====== Records provided

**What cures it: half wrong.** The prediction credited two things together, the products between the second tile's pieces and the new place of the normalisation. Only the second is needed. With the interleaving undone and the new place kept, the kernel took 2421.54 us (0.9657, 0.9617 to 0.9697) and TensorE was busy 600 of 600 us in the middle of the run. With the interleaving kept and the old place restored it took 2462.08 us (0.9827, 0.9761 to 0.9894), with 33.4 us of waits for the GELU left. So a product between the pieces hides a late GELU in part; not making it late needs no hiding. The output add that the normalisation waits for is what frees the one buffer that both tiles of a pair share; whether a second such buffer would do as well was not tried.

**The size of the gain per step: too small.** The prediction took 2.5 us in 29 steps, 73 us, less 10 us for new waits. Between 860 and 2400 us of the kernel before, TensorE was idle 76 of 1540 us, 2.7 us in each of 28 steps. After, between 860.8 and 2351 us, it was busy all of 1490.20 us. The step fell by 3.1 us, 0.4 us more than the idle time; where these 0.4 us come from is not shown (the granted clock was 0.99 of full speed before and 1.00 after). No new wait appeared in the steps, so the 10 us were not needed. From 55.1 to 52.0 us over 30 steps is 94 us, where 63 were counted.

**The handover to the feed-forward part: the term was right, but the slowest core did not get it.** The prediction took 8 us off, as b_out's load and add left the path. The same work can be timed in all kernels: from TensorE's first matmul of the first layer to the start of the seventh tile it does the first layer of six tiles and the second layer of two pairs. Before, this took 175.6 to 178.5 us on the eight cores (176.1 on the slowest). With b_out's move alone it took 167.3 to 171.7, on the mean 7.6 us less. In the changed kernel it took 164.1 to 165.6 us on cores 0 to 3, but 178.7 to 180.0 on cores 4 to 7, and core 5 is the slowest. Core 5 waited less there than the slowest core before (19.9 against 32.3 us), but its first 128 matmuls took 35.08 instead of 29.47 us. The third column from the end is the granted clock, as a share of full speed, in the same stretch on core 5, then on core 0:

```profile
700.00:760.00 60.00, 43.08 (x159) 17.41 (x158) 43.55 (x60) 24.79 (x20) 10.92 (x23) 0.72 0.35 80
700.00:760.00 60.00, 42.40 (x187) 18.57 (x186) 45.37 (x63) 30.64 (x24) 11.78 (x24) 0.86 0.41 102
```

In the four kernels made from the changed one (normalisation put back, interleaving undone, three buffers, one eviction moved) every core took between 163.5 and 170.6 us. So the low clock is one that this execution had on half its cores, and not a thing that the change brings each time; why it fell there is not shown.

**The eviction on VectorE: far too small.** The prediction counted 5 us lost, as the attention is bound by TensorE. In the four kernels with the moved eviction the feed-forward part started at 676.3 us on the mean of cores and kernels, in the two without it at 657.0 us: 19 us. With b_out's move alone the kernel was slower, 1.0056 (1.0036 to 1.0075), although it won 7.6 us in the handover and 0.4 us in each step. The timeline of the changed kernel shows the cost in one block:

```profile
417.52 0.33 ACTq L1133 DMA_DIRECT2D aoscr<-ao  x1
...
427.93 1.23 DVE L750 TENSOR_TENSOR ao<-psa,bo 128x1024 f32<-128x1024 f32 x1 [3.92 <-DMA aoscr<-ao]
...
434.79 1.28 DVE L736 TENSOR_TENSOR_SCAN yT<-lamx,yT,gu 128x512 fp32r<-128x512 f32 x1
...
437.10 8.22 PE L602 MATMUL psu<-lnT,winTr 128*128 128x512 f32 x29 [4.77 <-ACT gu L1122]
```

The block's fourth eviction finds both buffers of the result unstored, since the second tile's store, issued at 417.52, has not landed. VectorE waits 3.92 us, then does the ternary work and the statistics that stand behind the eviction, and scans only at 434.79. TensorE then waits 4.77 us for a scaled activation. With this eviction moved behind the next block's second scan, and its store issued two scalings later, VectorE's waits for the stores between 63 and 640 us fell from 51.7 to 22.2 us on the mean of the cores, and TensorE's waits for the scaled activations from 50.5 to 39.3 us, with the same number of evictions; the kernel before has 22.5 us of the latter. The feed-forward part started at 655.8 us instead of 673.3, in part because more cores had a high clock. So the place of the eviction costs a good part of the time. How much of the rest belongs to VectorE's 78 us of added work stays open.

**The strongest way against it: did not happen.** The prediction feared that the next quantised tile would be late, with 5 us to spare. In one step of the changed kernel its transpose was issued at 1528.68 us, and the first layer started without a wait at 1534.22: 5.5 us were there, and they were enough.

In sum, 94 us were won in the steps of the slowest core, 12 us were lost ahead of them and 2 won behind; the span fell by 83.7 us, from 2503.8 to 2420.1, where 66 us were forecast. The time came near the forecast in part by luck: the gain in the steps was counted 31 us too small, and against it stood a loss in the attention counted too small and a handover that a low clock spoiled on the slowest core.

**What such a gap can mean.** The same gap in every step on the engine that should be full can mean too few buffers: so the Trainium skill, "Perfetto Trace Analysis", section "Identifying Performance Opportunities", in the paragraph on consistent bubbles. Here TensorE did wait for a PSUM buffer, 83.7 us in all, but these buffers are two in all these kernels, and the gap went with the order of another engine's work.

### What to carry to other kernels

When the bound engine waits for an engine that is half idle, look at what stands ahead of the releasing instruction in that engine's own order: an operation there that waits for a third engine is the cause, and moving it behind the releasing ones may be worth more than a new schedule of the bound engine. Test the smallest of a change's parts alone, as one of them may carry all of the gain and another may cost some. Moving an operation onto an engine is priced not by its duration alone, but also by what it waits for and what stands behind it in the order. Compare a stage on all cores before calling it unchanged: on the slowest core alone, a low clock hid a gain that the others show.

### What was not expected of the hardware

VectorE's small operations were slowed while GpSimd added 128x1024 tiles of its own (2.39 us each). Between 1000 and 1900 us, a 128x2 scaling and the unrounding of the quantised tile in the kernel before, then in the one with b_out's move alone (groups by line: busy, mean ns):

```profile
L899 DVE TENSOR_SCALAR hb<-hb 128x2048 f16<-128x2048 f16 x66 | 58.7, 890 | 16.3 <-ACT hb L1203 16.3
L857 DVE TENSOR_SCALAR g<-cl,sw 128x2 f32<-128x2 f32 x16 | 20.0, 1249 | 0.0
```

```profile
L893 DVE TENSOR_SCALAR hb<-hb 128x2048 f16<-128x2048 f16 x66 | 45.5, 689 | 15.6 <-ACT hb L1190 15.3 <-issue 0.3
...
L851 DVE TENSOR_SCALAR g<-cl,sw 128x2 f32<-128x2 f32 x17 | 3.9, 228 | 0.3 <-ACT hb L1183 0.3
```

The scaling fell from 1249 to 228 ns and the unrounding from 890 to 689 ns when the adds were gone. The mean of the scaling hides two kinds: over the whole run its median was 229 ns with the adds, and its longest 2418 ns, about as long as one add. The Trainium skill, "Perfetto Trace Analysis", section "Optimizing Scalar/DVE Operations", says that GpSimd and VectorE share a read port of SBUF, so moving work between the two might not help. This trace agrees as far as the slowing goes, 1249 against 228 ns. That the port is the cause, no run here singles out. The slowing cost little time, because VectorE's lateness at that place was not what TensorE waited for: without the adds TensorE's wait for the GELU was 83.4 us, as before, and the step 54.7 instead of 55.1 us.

============
====== Records provided

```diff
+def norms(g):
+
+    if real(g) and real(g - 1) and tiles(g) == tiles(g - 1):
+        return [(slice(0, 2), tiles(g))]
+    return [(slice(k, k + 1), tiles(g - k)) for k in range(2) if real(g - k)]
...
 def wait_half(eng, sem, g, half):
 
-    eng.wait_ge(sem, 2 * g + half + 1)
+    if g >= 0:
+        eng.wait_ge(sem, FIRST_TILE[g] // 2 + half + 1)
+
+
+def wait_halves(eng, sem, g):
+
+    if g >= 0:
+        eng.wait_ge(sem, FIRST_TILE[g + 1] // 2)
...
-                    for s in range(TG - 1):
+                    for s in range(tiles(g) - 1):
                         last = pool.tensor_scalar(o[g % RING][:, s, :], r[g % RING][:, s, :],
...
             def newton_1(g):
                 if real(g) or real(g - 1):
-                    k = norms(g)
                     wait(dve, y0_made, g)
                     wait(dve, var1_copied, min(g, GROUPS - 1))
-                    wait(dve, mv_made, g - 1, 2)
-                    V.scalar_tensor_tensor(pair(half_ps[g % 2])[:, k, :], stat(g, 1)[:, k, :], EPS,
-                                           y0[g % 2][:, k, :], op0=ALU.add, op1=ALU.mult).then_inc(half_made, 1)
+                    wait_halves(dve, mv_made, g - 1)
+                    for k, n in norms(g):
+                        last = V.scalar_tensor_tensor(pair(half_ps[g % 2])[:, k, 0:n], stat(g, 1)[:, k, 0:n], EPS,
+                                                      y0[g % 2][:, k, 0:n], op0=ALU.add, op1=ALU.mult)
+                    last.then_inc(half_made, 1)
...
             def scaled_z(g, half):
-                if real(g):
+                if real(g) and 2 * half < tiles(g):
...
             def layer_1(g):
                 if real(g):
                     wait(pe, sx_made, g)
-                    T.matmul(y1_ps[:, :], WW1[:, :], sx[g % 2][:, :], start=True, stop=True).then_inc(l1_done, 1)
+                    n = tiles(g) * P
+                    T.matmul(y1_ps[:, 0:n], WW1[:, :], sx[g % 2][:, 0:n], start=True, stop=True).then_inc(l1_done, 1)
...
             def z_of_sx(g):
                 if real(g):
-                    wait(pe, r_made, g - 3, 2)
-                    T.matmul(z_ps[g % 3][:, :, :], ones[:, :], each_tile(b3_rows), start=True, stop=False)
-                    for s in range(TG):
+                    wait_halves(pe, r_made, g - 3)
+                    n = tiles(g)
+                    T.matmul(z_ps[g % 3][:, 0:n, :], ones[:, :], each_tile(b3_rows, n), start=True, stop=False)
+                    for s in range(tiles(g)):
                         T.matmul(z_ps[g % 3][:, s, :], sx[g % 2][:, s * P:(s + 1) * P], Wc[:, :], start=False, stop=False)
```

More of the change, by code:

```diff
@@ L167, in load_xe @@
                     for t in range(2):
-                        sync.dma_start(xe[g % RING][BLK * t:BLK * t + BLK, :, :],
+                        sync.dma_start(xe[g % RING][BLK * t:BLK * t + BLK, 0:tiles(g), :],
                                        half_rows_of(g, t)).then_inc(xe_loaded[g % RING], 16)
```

============
====== Records provided

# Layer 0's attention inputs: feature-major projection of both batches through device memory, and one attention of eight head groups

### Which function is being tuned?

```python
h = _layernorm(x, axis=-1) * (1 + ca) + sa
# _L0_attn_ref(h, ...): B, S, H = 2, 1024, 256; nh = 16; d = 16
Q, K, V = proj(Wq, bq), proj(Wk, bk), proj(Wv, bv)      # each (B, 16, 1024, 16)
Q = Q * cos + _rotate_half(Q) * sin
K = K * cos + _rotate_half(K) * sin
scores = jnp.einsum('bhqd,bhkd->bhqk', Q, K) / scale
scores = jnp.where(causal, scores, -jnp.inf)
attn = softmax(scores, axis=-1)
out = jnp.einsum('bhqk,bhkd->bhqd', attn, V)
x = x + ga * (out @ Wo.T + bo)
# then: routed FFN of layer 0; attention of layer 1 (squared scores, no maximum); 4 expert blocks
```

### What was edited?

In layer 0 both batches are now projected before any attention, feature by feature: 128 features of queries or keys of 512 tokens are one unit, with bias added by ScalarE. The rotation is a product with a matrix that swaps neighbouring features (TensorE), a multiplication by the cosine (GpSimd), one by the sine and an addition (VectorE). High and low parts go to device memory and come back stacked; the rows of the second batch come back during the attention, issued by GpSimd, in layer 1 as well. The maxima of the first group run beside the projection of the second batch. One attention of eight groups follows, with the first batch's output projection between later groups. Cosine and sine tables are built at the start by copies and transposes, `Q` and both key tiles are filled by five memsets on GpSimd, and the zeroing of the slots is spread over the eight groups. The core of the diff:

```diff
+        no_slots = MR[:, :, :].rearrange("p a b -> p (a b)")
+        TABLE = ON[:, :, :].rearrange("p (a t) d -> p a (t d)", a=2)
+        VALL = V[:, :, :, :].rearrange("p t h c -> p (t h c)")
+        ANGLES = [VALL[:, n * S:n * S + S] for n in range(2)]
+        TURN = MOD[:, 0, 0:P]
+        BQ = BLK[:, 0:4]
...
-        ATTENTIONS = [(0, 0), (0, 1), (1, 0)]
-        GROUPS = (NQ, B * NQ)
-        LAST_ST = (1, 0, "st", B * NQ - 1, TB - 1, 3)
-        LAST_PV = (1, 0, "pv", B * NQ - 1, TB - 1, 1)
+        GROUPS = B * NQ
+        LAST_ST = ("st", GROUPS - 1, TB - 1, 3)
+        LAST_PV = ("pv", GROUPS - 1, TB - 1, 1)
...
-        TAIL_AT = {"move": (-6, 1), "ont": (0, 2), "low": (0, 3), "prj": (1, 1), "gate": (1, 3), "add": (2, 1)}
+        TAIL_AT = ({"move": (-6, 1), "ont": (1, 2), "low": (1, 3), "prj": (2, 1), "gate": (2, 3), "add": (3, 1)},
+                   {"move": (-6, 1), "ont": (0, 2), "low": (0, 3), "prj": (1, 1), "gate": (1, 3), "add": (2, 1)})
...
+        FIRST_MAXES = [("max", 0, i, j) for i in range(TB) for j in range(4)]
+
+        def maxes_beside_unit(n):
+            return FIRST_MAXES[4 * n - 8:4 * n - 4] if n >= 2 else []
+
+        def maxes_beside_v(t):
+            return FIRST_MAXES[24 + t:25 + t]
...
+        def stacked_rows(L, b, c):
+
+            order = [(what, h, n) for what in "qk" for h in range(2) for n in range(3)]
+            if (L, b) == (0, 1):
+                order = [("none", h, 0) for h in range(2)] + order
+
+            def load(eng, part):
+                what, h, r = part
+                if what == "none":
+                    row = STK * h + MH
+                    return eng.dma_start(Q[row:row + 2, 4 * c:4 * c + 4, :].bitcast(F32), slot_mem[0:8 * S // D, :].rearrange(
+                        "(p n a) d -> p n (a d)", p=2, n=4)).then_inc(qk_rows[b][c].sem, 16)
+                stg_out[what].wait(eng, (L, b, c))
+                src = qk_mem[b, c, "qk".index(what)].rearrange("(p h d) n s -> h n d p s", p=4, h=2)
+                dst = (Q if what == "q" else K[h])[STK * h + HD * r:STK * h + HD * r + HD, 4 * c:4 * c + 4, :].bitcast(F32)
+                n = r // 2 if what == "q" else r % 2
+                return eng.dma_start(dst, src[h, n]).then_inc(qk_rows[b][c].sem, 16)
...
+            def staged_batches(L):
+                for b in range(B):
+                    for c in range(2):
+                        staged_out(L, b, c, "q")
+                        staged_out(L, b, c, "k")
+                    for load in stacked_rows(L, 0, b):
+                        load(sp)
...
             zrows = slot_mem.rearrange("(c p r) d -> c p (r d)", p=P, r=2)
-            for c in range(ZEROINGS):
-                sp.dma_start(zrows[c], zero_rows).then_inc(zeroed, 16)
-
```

============

--- Instructions to follow ---
Each line of the data that holds "sync" should be copied.

--- Your solution ---
-                        sync.dma_start(xe[g % RING][BLK * t:BLK * t + BLK, :, :],
+                        sync.dma_start(xe[g % RING][BLK * t:BLK * t + BLK, 0:tiles(g), :],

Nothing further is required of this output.